TRY IT: Which lines in the records below contain the word "added"? Copy each of them.
_ _ _ _ _ _ _
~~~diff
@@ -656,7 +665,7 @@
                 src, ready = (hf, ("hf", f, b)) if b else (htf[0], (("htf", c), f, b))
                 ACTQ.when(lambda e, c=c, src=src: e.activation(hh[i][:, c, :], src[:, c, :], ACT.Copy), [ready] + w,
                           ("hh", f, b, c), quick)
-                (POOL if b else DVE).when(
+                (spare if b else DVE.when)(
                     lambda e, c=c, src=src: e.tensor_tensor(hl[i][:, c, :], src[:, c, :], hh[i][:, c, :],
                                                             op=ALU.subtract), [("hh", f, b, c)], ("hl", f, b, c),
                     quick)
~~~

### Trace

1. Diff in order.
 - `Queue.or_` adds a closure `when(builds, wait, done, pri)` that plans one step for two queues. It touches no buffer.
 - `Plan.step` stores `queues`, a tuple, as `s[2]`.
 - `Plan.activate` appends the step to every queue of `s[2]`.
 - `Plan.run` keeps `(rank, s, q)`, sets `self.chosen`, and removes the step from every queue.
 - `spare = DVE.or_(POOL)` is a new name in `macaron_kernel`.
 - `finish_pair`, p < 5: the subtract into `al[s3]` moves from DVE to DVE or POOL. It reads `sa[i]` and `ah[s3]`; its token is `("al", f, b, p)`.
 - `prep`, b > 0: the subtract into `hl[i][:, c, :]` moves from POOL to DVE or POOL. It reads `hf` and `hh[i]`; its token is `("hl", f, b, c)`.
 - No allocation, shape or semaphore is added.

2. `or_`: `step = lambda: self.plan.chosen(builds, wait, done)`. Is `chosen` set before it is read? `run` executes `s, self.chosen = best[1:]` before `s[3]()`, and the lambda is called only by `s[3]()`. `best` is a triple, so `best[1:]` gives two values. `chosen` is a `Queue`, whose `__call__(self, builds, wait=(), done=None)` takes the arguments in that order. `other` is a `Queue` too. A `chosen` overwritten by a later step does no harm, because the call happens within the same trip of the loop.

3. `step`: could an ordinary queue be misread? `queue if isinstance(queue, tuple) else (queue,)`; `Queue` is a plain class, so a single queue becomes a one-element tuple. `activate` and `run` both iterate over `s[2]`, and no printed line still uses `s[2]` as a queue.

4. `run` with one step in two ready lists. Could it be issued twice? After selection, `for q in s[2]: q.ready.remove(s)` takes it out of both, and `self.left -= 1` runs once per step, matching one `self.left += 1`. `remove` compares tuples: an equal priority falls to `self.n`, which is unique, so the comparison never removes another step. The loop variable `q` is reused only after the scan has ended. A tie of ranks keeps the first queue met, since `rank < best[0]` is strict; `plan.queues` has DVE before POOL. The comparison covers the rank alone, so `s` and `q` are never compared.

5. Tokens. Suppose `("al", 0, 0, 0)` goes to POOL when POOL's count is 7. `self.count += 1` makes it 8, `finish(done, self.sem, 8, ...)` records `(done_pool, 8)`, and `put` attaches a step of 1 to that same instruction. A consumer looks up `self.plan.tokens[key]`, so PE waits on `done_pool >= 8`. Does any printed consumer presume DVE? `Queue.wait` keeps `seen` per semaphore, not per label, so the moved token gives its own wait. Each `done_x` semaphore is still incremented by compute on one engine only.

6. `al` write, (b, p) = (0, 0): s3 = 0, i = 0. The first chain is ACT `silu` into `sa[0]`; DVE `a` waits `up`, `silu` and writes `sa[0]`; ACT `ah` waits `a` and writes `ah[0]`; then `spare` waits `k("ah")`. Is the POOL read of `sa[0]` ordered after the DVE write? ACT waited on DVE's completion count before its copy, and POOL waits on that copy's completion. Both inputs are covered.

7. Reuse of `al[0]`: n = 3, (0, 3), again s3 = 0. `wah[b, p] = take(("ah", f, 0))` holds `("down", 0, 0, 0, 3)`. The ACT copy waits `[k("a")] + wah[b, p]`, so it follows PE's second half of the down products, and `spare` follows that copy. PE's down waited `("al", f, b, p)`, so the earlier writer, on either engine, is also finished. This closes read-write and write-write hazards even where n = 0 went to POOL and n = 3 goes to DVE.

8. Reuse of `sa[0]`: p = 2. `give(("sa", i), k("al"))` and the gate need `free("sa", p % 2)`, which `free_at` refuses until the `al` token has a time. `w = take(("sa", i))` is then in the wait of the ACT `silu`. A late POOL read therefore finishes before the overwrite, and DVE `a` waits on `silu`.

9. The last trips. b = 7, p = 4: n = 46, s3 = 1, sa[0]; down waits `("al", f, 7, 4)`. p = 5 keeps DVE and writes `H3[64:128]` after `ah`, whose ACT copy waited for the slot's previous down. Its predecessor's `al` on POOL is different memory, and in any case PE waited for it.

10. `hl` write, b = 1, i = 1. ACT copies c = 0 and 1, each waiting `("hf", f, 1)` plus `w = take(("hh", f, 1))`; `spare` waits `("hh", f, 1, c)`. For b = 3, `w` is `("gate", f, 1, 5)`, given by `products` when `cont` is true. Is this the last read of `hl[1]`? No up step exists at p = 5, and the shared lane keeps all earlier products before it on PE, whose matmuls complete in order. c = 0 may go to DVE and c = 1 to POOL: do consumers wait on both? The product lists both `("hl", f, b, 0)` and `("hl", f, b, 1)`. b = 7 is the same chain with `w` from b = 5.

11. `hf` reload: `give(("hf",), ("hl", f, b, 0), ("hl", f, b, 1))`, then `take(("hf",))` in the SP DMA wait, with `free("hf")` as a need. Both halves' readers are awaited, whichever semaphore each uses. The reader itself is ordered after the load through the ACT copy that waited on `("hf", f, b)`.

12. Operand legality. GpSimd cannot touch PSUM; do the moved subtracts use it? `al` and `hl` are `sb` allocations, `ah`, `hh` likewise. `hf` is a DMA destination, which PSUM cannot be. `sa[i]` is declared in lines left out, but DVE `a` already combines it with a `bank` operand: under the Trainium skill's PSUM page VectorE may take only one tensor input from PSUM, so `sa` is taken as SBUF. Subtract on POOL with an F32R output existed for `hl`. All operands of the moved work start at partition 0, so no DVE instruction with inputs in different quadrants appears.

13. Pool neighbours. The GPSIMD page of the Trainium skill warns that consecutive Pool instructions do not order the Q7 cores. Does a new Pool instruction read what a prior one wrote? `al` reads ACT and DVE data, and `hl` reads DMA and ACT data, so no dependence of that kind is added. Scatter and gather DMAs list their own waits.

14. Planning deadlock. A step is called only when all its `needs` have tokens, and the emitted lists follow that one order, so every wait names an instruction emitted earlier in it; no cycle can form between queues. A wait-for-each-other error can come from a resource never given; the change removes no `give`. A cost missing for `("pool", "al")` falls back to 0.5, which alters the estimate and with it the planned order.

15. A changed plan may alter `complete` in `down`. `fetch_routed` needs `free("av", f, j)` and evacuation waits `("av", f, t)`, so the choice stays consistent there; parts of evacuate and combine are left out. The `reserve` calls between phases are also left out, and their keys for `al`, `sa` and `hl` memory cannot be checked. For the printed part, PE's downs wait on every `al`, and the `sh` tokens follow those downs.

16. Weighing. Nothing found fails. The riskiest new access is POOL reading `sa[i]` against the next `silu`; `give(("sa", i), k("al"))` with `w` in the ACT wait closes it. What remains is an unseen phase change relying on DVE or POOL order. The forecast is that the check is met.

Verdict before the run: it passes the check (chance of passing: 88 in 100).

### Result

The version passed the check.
_ _ _ _ _ _ _
EXPECTED OUTPUT:
 - No allocation, shape or semaphore is added.
13. Pool neighbours. The GPSIMD page of the Trainium skill warns that consecutive Pool instructions do not order the Q7 cores. Does a new Pool instruction read what a prior one wrote? `al` reads ACT and DVE data, and `hl` reads DMA and ACT data, so no dependence of that kind is added. Scatter and gather DMAs list their own waits.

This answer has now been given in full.